**What you should do**: Your answer should be the lines below from the one holding "So the time" through the one holding "to other kernels.**", copied exactly and with nothing else.

**Available data**:
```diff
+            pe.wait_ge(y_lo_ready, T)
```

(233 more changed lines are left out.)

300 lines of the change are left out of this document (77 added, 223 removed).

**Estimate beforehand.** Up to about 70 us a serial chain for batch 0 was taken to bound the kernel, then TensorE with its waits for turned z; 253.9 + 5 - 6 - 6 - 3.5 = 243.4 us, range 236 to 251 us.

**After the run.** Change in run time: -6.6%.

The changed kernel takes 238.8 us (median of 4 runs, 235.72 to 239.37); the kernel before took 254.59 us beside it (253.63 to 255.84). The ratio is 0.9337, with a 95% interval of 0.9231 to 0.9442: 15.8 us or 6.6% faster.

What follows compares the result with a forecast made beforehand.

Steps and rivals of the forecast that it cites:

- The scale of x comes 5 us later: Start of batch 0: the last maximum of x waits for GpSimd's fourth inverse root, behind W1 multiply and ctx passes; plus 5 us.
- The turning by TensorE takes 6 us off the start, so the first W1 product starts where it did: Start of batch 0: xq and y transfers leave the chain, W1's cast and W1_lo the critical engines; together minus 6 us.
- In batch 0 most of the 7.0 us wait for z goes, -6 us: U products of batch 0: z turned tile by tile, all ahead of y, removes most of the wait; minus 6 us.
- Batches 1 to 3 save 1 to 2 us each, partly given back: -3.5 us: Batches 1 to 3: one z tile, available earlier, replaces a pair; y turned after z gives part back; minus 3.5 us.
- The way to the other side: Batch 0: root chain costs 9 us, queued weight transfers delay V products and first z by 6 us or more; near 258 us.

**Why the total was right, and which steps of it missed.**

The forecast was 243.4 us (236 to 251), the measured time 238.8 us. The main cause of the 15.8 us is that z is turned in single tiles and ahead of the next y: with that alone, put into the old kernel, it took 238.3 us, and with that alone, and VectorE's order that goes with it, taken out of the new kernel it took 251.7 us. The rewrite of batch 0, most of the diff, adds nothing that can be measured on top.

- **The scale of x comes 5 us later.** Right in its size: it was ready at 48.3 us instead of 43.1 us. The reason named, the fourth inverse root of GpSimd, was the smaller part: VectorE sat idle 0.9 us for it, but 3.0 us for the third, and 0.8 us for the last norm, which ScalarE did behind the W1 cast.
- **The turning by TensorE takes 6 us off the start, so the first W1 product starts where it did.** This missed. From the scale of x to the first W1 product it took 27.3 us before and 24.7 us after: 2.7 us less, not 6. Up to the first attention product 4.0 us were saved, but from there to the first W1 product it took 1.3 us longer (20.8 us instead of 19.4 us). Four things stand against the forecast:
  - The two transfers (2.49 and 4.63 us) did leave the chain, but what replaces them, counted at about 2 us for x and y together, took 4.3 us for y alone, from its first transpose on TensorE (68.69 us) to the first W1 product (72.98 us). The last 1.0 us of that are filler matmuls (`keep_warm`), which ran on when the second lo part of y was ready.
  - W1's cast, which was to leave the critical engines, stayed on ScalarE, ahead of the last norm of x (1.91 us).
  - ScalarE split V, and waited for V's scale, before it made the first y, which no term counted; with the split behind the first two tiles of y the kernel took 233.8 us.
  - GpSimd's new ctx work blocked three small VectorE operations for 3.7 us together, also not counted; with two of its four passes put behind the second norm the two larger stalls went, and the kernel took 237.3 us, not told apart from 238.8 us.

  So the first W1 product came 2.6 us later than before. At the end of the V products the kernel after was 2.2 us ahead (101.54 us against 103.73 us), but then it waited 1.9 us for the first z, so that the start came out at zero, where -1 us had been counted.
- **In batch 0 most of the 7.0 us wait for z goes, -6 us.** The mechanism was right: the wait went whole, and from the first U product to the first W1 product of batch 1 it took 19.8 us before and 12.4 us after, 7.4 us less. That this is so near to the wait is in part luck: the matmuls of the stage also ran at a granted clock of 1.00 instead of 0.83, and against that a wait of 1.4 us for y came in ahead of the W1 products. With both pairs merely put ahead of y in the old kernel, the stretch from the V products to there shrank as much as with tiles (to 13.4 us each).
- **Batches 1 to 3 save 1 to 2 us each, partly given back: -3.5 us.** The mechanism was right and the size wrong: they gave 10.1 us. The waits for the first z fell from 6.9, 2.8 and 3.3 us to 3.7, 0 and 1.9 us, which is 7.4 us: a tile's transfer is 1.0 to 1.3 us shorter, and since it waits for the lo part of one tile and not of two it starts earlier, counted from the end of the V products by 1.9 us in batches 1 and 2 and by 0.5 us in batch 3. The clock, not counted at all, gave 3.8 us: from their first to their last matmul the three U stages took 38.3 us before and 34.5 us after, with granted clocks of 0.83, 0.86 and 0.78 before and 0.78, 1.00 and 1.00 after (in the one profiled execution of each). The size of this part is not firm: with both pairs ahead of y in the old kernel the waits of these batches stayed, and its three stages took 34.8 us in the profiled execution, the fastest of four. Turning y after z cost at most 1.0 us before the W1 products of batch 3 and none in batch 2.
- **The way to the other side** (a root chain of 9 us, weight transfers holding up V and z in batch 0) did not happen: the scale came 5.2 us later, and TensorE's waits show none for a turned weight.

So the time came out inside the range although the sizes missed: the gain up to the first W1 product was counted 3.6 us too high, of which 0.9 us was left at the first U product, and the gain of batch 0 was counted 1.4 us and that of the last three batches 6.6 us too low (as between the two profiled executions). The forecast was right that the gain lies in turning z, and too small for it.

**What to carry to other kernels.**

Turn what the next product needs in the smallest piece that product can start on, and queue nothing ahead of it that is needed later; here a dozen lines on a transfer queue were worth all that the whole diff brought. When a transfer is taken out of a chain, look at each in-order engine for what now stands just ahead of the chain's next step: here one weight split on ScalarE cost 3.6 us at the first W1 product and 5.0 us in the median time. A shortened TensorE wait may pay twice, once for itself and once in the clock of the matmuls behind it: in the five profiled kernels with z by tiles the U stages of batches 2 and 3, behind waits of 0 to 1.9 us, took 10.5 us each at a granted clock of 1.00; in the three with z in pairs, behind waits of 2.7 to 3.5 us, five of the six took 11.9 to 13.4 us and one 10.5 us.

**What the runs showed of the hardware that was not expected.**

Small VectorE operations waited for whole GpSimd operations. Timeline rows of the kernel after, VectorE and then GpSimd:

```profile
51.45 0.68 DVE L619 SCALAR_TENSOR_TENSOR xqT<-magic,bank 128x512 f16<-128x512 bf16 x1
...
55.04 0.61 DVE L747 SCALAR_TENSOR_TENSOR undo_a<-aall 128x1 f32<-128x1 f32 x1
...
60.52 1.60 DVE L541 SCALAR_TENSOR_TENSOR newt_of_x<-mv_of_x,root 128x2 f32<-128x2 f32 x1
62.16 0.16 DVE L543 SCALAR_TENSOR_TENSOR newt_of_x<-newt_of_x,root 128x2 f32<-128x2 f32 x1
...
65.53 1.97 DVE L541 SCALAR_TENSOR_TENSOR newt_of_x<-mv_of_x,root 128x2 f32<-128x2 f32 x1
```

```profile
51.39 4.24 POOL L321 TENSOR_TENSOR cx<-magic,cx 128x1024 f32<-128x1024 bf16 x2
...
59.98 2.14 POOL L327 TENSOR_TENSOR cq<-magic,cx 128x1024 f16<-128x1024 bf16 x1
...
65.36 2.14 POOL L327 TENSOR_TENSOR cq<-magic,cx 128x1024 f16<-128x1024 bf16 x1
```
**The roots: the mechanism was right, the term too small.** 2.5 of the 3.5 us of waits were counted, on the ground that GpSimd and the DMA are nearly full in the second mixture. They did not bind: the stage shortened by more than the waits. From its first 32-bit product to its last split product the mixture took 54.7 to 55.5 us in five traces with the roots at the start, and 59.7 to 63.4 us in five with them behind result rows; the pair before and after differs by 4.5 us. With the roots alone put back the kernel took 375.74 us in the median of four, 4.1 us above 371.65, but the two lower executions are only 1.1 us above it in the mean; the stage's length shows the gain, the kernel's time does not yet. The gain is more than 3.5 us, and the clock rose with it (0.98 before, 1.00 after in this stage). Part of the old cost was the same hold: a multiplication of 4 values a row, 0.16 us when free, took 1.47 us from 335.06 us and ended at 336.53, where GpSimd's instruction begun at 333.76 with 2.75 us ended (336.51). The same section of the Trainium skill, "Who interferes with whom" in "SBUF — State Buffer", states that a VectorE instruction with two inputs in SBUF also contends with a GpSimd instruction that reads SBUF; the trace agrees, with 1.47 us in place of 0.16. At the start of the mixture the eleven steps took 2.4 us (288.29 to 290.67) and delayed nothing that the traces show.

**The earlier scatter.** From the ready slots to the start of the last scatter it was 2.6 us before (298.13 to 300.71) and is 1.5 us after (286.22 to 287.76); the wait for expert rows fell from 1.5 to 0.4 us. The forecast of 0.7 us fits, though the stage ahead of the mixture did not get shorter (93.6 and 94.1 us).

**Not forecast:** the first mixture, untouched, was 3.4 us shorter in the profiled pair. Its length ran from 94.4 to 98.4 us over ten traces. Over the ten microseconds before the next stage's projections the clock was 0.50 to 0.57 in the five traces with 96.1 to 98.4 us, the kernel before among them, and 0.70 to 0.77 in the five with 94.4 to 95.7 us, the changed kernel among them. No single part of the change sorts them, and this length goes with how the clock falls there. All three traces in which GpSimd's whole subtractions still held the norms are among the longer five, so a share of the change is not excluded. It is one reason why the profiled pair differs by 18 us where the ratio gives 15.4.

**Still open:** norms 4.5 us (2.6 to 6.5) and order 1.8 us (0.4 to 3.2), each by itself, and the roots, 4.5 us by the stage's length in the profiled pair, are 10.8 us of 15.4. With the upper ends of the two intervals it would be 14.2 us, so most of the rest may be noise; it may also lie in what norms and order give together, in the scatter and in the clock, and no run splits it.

**Task output**:
So the time came out inside the range although the sizes missed: the gain up to the first W1 product was counted 3.6 us too high, of which 0.9 us was left at the first U product, and the gain of batch 0 was counted 1.4 us and that of the last three batches 6.6 us too low (as between the two profiled executions). The forecast was right that the gain lies in turning z, and too small for it.

**What to carry to other kernels.**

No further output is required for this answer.